九州男児は外見より中身。金城氏は逆とのこと。

 風呂でも一緒になった。東京についてどういうイメージがあった、と。これは地域差があっておもしろい、と。「物資が豊富」としておく。
 あと外見と中身どっち?の話については、俺は両方、と答えておく。でも、俺のいう外見は一般的なよしあしとは異なるッス。女優じゃどんなの、と。テレビ観ないからわからねッス。映画ではシャロン・ナントカがいいと金城氏。俺は白人興味ない、と。アジアがいい、と。インドは?俺は極東アジア。でもインドは美人の国だって、初耳らしい。彼は中国に行ったことがあるという。父が旅行好きと。カネ盗まれるわ、ごまかられるわ、大変だったそうだ。日本人はヨーロッパ行かないと外国言った気がしない、と。俺はやっぱこれ(Gun)だな。ハワイとかじゃなくて、人民解放軍とかの。

 医大入ってから西洋文学やりたい、と。彼は文学青年だもんな。でも医大は忙しいってよ。札医のひと、家帰るヒマもないって。すると地方の医大は忙しいが、帝大あたりはそれなりに楽しめる、と。あと、医大は封建的で気に入らないと単位もらえないこともあるという。どこぞの大学では1年から解剖あって、行った人の話では朝から晩まで。脂肪を取る作業で、よく見えないから顔近づけて、するとかかると。メシ、肉食えず、1〜2週間は吐くという。おっかねえ。
 俺、ひとつ間違えた。札医の地元占有率は70%だ。90%って言っちまった。まあ彼は来ないだろうけれど。
 彼は医大のことを調べているはずだ。それなのに俺はわかったようなことを言っちまったような気もする。うーん、気ィつけよう。

 今日は眠い。念のためのカゼ薬のせいか。疲れているのか。
 英解、PM11:00で切り上げたから、やっていないと同じ。UO先生の英演だけは予習したが。根性入れたらできたけれどね。今日はねる。


この日のカネの動き

なし

財布残高 37,690円


解説
 推薦の仕組みはよくわからないのだが、卒業後も高校時代の成績で推薦を受ける公募推薦なる制度があり、それで行けるかと布井氏は考えていた。結果として彼は一般入試で受かったところに行ったのだが、果たして公募推薦で受かりそうだったところと実際に行ったところとでは、どのような差異があり、どちらが納得いったのかはまったくわからない。どちらにせよ、勉強法について聞かれて自分のなりのやり方を答えるだけでも責任の重さに煩悶していた私が、より明確な進路選択についてアドバイスなどできるわけがなかった。

 金城氏は、筋肉質の大柄で、顔はコワモテで傷跡らしいものまである、ということで元番長、元暴走族みたいな噂が立てられていたが、これは雰囲気から語られていた噂が広まり再生産を繰り返しているうちに作られた話のような気はする。話を聞いたら文学青年で、高校は数学、物理、百人一首などで優れた活動をしているなど名門校ぶりを見せ、さらには彼自身が医学部受験者で成績ももともと良好で、そして幼少期から海外旅行に行くぐらいには文化資本もある。ワルとは掛け離れた世界に思える。しかしだからといって、ワルではなかったことにも、ワルい仲間がいなかったということにもならないのではあるが。

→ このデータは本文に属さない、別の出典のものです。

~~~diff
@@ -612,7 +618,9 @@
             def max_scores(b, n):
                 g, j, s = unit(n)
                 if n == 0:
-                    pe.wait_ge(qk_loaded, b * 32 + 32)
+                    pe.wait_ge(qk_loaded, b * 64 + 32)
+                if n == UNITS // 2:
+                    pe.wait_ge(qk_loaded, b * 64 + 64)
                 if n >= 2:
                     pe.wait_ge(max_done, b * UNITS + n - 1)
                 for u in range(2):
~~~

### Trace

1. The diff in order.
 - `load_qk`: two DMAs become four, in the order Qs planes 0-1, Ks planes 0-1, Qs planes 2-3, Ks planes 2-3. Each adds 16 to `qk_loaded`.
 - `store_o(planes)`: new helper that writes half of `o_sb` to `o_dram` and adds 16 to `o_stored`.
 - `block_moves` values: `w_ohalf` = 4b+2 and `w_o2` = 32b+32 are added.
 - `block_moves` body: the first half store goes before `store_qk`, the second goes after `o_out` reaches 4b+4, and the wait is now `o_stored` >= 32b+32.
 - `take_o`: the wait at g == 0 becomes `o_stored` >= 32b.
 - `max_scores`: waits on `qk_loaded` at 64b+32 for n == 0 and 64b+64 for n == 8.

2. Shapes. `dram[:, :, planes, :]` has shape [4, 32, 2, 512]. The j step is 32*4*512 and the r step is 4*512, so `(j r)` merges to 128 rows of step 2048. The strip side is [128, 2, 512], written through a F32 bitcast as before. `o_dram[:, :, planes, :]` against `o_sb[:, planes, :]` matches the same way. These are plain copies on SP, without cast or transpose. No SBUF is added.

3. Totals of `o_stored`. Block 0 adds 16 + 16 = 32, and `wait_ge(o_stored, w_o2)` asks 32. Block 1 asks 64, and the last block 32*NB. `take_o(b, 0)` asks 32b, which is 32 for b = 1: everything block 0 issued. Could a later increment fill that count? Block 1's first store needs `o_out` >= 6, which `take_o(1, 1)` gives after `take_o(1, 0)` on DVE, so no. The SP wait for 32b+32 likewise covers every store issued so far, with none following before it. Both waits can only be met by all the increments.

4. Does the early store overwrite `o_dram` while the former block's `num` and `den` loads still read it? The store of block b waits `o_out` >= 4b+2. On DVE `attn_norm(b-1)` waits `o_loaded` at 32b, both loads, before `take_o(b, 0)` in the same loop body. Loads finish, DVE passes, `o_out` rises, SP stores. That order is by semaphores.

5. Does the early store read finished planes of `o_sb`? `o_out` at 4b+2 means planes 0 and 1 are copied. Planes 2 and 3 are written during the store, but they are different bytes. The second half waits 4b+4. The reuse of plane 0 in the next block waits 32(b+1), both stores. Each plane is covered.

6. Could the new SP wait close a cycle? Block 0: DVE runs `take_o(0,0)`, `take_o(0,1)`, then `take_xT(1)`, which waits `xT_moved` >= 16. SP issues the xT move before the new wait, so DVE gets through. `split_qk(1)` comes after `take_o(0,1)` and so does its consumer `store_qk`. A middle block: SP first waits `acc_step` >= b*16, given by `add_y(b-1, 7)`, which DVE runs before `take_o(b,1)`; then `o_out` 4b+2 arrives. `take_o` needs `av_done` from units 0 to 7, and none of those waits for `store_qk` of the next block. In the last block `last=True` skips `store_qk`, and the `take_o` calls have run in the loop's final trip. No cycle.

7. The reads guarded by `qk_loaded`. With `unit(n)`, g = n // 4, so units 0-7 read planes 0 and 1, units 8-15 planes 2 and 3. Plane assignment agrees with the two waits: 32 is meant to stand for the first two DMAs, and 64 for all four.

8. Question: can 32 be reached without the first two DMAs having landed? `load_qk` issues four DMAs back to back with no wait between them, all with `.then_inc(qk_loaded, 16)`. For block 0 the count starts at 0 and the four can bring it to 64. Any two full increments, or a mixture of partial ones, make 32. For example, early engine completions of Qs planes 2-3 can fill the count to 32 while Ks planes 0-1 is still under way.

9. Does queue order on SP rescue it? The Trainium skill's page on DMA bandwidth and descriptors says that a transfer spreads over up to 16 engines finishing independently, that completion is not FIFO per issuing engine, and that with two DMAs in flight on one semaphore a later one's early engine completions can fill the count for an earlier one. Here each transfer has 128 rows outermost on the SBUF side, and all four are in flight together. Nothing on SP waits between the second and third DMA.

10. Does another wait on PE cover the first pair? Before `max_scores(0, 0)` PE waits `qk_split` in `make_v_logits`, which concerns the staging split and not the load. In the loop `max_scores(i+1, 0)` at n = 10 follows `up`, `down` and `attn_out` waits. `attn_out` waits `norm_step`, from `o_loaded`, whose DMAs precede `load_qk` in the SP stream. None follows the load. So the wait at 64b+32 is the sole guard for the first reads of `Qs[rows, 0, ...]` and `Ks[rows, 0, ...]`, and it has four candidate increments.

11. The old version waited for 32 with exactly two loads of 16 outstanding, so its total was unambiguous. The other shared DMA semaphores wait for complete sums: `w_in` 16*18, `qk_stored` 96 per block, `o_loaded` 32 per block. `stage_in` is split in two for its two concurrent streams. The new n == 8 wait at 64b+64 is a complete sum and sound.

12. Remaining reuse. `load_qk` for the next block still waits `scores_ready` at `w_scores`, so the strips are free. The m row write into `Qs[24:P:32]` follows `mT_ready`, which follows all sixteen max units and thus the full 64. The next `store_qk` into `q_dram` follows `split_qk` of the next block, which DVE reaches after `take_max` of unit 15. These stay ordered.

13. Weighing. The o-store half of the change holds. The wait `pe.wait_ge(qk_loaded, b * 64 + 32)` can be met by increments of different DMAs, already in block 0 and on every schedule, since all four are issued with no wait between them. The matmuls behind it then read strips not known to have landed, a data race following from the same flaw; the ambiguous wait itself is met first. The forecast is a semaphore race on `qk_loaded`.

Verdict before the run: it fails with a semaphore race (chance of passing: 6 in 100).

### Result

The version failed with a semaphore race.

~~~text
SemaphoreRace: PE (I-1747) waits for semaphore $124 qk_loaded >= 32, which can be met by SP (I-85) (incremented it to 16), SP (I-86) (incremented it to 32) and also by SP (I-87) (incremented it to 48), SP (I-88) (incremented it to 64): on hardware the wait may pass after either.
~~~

 「女の好み」なる、個人ではなく属性で語る話は、今も昔も苦手の上に不快感さえ抱いている。が、男性社会で暮らすにはそういう会話は避けられず、テキトーなことを放言している。が、こういうテキトーな放言を人はかなりの蓋然性で覚えているので、一貫性がないと驚かれたり苦言を呈されたりするのでほとほとめんどくさい。